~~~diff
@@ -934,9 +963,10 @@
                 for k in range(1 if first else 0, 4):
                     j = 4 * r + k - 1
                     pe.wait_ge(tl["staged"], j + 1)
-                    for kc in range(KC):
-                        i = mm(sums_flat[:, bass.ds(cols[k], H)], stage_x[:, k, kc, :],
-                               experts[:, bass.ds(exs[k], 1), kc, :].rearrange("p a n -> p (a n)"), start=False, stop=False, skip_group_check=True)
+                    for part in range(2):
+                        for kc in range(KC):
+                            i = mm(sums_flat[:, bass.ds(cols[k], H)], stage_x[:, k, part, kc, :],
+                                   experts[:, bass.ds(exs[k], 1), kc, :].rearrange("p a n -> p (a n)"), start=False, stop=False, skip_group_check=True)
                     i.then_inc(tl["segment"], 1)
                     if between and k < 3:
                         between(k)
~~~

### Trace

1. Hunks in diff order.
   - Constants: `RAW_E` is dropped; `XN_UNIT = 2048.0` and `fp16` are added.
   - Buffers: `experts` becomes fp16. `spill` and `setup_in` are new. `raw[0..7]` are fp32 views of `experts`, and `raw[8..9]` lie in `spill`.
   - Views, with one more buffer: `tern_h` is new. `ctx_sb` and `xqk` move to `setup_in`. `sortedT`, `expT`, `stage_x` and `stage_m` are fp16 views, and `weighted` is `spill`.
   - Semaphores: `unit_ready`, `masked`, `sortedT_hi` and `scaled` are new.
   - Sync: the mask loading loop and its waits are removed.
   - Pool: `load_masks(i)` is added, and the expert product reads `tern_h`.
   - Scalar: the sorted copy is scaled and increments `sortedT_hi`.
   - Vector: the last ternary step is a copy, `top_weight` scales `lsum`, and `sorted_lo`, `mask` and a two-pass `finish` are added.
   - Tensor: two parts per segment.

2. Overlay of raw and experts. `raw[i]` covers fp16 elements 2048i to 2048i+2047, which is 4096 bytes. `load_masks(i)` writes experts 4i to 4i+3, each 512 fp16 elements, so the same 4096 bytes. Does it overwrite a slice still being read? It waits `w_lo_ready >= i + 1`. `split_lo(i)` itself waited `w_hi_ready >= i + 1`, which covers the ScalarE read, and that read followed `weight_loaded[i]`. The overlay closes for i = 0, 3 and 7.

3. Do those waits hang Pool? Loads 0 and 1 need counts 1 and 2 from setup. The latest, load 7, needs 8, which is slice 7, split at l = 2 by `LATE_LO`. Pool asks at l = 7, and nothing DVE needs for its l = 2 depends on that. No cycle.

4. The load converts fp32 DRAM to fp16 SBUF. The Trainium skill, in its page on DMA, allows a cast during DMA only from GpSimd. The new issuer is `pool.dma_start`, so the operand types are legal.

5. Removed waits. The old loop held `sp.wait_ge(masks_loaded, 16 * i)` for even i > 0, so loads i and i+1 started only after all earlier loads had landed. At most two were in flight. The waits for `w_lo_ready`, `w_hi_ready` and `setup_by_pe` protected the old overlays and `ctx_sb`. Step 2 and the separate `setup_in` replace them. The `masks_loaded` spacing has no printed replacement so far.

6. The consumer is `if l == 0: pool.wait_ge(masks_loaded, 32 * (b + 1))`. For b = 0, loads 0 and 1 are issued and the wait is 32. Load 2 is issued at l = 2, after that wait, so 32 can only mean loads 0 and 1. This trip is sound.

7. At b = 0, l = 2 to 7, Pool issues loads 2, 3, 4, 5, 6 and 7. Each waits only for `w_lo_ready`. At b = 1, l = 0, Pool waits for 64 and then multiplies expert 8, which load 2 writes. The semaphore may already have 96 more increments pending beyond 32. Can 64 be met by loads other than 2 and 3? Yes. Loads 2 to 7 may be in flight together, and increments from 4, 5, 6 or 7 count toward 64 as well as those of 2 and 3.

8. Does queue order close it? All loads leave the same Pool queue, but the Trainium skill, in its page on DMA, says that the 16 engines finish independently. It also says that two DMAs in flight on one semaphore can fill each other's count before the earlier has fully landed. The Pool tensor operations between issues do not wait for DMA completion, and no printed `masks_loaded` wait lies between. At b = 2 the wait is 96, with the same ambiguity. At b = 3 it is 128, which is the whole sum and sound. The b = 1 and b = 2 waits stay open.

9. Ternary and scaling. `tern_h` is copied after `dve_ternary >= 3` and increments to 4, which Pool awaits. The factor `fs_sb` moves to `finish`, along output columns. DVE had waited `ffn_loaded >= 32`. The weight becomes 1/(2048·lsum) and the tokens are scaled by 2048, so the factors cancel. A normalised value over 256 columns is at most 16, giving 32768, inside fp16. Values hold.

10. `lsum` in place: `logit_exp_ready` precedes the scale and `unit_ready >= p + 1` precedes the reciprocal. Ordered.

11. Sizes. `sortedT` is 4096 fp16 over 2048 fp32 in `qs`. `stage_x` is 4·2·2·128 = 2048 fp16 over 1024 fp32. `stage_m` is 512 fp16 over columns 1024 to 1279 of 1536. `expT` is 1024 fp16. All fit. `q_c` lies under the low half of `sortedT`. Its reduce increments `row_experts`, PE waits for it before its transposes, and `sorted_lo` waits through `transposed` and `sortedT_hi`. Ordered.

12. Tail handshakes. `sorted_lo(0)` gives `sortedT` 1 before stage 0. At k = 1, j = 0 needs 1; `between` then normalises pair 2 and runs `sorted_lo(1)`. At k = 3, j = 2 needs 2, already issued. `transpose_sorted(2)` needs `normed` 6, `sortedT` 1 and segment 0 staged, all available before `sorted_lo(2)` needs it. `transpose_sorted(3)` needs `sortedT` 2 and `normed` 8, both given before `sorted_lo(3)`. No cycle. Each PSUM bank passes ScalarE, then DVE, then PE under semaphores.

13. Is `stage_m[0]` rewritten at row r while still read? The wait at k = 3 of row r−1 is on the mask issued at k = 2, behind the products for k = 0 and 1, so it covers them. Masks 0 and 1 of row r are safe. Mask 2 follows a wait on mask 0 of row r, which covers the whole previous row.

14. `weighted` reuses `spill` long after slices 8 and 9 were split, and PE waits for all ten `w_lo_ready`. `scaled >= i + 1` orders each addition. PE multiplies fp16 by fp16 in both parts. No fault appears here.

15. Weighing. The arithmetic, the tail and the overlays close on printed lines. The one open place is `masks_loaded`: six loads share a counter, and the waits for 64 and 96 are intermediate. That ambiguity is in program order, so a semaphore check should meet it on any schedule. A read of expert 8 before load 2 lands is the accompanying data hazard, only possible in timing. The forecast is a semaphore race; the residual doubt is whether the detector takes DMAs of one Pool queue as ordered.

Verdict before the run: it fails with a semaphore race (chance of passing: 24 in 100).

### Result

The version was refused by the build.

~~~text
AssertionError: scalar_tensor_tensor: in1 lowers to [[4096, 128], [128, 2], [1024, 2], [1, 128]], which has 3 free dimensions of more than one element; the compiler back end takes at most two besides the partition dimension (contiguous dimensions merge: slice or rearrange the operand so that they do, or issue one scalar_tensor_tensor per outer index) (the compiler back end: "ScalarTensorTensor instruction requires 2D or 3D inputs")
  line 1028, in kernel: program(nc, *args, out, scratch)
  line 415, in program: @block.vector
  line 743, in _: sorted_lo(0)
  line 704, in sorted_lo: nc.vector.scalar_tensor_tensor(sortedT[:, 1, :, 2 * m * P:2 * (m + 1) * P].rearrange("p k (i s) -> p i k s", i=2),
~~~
--------------------
__PROBLEM__. Total lines with "those" in the records above: report that figure alone.

__EXERCISE SOLUTION__. 2